The Bad Ideas of the Wisconsin Regents

BY JOHN K. WILSON

Is disrupting a speaker worse than rape? According to the University of Wisconsin Board or Regents policy passed last week, it is. Only one of them gets mandatory penalties. If a student is accused of rape, and even convicted of sexual misconduct twice, there is no requirement for an automatic suspension, as there is for protesters.

Mandatory penalties are generally a bad idea, as the drug war in America showed us. Mandatory penalties used to selectively target one kind of offender are particularly bad. Mandatory penalties imposed by one political party aimed at targeting an enemy ideology are especially bad.

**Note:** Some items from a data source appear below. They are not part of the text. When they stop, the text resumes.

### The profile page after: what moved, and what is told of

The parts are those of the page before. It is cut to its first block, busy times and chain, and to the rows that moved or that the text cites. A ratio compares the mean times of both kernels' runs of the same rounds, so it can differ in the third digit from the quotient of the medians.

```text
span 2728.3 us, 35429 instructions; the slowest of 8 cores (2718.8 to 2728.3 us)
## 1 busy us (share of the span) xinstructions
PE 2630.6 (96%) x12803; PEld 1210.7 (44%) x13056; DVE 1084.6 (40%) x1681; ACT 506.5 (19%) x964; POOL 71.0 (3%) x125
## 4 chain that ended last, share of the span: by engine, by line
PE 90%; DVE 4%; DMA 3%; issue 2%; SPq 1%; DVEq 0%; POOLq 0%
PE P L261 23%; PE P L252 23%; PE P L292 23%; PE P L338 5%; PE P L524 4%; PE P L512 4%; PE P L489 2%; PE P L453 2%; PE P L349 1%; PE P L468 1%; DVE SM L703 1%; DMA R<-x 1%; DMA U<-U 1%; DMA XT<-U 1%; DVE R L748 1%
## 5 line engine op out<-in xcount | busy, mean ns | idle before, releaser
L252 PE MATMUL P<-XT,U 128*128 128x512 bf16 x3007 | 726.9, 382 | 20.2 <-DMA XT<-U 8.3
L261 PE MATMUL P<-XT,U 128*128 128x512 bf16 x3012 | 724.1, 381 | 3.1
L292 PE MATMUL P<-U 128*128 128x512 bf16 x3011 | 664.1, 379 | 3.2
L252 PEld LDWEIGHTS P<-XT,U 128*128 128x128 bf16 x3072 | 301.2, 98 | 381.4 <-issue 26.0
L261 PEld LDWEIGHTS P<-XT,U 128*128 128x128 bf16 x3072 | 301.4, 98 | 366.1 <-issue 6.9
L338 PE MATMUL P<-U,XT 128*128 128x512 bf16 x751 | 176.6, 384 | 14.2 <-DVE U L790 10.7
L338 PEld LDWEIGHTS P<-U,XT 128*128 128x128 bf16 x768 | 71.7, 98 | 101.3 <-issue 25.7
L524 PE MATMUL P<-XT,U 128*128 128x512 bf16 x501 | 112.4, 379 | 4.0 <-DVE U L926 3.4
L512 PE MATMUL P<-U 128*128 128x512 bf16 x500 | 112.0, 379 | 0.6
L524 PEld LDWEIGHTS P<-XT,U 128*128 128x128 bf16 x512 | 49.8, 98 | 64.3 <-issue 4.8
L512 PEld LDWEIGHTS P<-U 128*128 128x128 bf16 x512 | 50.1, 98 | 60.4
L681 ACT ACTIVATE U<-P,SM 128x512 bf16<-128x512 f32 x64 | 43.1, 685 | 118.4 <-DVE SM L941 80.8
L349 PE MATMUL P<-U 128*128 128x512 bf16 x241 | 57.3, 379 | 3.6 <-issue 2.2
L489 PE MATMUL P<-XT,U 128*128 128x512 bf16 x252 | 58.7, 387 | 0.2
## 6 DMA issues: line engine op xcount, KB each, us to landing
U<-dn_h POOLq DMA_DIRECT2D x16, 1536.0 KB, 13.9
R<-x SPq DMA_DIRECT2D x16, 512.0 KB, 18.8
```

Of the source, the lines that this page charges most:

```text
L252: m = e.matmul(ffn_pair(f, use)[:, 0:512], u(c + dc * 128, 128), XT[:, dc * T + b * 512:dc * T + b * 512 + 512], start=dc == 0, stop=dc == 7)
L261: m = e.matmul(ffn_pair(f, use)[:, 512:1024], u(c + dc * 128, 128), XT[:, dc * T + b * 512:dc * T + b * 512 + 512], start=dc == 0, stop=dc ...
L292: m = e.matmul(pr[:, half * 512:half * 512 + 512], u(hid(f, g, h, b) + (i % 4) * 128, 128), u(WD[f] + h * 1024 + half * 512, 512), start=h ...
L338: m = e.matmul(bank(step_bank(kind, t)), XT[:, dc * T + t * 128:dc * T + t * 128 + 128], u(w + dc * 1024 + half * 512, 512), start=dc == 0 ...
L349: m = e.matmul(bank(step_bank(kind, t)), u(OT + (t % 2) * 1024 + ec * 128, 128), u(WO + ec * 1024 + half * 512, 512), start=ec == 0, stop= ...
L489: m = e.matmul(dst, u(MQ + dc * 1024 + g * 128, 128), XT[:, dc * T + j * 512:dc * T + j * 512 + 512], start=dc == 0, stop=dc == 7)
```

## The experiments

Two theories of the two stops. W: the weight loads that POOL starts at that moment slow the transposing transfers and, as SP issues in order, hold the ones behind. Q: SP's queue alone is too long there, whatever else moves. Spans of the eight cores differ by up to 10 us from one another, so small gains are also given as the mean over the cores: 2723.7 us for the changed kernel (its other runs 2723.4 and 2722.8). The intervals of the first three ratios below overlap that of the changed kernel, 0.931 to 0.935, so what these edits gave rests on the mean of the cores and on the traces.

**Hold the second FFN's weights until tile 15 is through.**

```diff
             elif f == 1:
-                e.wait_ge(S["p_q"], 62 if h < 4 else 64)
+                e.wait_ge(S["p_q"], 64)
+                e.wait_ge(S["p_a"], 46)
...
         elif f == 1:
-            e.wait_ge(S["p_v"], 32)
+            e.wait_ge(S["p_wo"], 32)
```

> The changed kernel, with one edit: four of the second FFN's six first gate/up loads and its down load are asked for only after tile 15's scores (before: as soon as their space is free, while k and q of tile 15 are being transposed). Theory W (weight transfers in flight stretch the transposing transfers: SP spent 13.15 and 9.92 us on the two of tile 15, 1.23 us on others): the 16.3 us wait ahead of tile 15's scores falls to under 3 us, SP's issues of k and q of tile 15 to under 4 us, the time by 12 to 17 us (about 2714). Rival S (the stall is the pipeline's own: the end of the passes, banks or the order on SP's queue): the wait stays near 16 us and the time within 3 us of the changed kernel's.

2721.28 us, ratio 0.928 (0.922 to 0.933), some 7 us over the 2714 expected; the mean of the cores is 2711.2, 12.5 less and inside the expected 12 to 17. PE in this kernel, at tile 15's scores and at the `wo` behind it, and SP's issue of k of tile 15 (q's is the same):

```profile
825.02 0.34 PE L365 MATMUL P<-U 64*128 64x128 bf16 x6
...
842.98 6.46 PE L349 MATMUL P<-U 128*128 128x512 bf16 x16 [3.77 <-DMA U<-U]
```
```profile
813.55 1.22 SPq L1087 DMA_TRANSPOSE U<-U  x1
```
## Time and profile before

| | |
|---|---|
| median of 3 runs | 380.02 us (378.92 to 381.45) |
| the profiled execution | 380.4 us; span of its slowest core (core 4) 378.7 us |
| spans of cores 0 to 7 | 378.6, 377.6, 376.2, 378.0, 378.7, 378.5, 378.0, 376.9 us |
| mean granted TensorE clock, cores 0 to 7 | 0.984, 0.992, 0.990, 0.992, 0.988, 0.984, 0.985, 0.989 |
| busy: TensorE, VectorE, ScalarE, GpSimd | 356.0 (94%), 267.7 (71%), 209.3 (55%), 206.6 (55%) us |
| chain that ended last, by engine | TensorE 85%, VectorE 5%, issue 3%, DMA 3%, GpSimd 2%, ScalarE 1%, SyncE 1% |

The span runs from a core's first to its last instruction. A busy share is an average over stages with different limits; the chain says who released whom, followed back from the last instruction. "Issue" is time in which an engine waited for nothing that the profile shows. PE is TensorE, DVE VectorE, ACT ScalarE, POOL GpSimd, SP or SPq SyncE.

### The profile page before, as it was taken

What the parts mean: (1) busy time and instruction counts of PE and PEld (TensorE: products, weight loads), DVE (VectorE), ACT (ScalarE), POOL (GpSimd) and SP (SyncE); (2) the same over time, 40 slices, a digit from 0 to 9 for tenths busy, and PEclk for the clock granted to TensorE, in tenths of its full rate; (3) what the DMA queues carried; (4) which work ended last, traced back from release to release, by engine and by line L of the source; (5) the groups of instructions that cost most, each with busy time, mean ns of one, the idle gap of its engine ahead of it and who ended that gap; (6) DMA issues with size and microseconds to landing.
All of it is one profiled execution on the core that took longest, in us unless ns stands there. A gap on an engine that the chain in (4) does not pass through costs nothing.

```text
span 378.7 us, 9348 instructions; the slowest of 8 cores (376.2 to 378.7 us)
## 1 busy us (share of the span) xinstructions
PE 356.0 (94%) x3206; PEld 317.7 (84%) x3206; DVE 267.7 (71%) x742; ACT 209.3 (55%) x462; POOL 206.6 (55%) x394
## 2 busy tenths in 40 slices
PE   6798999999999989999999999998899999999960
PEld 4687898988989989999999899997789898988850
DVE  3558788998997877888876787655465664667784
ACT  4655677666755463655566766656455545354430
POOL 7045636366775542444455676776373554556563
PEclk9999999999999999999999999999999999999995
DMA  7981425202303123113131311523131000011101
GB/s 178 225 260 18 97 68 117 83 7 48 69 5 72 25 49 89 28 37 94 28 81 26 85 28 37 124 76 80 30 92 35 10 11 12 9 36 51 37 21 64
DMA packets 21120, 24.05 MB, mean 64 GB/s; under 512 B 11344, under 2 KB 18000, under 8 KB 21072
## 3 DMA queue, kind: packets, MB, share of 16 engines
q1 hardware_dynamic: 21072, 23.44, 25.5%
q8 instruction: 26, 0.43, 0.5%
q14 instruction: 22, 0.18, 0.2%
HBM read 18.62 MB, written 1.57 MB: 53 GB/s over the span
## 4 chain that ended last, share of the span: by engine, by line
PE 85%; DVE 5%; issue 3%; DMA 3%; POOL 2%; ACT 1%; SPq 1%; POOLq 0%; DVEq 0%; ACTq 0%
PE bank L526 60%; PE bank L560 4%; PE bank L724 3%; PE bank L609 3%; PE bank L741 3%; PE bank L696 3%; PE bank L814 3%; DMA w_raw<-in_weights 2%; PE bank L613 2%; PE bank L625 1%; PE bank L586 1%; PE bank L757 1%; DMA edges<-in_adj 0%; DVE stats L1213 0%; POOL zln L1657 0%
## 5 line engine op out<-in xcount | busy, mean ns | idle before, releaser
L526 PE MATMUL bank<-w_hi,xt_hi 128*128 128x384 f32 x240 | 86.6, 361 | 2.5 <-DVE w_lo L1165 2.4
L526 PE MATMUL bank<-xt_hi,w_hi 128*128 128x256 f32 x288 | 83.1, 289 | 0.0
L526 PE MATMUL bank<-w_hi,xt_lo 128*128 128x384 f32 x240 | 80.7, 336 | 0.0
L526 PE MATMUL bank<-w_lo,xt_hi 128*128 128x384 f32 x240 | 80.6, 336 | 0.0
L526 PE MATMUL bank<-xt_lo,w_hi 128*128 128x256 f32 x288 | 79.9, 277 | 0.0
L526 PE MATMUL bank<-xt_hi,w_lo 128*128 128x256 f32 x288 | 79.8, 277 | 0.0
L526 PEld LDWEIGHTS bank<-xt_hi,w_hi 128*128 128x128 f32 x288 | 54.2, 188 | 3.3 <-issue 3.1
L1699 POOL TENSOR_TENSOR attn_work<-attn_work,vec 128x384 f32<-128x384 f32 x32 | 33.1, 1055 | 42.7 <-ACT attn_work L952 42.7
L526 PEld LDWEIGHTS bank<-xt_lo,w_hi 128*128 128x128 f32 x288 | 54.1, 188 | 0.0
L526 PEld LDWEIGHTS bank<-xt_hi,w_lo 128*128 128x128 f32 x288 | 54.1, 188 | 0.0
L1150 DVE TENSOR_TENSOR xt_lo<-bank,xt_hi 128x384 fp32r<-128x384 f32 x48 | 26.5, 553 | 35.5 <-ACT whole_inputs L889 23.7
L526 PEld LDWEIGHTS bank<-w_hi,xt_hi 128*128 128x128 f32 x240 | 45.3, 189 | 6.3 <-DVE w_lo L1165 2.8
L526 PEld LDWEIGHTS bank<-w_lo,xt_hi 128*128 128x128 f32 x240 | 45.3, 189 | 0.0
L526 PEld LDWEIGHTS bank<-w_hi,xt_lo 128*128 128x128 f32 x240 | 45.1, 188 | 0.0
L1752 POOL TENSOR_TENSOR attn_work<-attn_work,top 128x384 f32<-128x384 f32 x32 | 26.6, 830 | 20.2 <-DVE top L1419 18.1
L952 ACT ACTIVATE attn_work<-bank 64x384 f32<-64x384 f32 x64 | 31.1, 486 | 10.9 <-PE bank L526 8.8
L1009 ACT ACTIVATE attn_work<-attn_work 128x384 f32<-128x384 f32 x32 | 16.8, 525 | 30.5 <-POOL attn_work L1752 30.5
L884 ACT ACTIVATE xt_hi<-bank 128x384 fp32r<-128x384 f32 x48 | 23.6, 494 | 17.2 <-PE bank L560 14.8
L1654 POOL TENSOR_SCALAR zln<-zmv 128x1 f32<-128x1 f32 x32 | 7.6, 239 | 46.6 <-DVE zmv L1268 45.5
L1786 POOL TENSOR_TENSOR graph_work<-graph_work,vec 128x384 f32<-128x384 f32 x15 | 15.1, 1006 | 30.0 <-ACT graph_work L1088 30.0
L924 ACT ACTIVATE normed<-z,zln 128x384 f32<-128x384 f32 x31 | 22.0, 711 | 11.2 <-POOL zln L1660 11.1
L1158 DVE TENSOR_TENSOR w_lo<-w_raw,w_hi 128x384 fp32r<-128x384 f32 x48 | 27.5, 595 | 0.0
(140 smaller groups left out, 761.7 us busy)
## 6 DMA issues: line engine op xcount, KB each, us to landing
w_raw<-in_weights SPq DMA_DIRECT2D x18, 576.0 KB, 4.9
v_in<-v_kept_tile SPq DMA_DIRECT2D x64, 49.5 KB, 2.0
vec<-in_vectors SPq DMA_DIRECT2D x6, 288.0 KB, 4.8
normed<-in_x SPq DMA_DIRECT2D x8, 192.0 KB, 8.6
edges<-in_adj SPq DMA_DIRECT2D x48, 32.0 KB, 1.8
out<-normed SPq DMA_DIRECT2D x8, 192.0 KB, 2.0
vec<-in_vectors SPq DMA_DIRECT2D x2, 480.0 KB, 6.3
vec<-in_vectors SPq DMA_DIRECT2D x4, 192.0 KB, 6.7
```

The language is based on a bill passed earlier this year by the Wisconsin House and awaiting consideration in the Senate. Regents President John Robert Behling told the board that passing the policy “a responsiveness to what’s going on in the Capitol, which helps build relationships.” That’s not a ringing endorsement of a principled position. Fawning obedience to state politicians is not exactly a model of leadership. The only no vote came from State public schools Superintendent Tony Evers, who is running for governor against Scott Walker. Evers declared, “This policy will chill and suppress free speech on this campus and all campuses.” Evers is right, and that’s the purpose of the policy.

The policy declares, “Protests and demonstrations that materially and substantially disrupt the rights of others to engage in or listen to expressive activity shall not be permitted and shall be subject to sanction.” Disruption is a term used by the Supreme Court in Tinker to apply to high school classrooms. Trying to translate it to extramural events at colleges is extremely difficult.

Establishing a right to listen without substantial disruption is a potentially vague kind of rule. No one really knows what disruption means, although most colleges prohibit it in general. Applying it to a right to listen only expands that danger. The University of Chicago, which has one of the most repressive rules of this kind, punishes anyone who affects the “enjoyment” of an event. Let’s hope the Wisconsin rules don’t follow a similar path.

But the UW Board rules get even worse: “A formal investigation and disciplinary hearing is required the second time a formal complaint alleges a student has engaged in violent or other disorderly misconduct that materially and substantially disrupted the free expression of others. Any student who has twice been found responsible for misconduct that materially and substantially disrupted the free expression of others at any time during the student’s enrollment shall be suspended for a minimum of one semester. Any student who has thrice been found responsible for misconduct that materially and substantially disrupted the free expression of others at any time during the student’s enrollment shall be expelled.”

This is an immensely stupid policy. The provisions for mandatory investigations and disciplinary hearings (after a first complaint) are an extraordinary rule unprecedented in the history of higher education. Requiring formal investigations and disciplinary hearings for all formal complaints beyond the first is an extremely repressive policy (and a terrible idea). In the Kipnis case, for example, Northwestern University claimed (incorrectly) that they were required to investigate Title IX complaints, and there was widespread criticism of the repressive effects of an unjustified investigation. But even Northwestern never said they were obligated to hold disciplinary hearings. Now, the UW Board is requiring not only investigations of unjustified complaints, but also full disciplinary hearings. And since anyone is allowed to make a complaint, this means that trolls around the world could simply file hundreds of complaints against any activist students and force the administration to hold endless frivolous hearings. Since the first complaint merely needs to be a complaint, and not upheld, it can apply to anyone.

Even if this trolling doesn’t happen, the use of different standards for investigations and hearings of students involved in political activism is an unconstitutional violation of free speech, and a bad idea as well.

The UW Board policy won’t take effect until administrative rules implementing it are written by the Board and approve by Gov. Walker and the legislature. So what should the UW System administrative rules look like, to minimize the threat to First Amendment rights of protest?

–Define disruption as the actual and intentional prevention of an event, and not merely annoying or obnoxious behavior. If it is reasonably possible to still hear a speaker, then it is not a disruption. And if a speaker refuses to speak as a result of a protest, then it is not a disruption.

–Require that the mandatory minimum crimes must follow a linear process. In other words, if you protest several events in one day and are convicted of two acts of disruption, you do not face mandatory suspension for any act unless it occurs after you have already been convicted of a first offense. In addition, the mandatory minimum counting should only start after these administrative rules are clarified and implemented.

–Include a specific declaration of the right to protest on campus.

–Require special procedural protections for these mandatory minimum penalties, including a campus committee to oversee these punishments.

The University of Wisconsin Board has an opportunity to take a bad policy and make it much better. They can take the standard awful bans on campus disruption and provide clarity to discourage shouting down speakers while protecting the right to protest. But if their goal is to appease politicians who want to suppress free speech, they will ignore all of these ideas.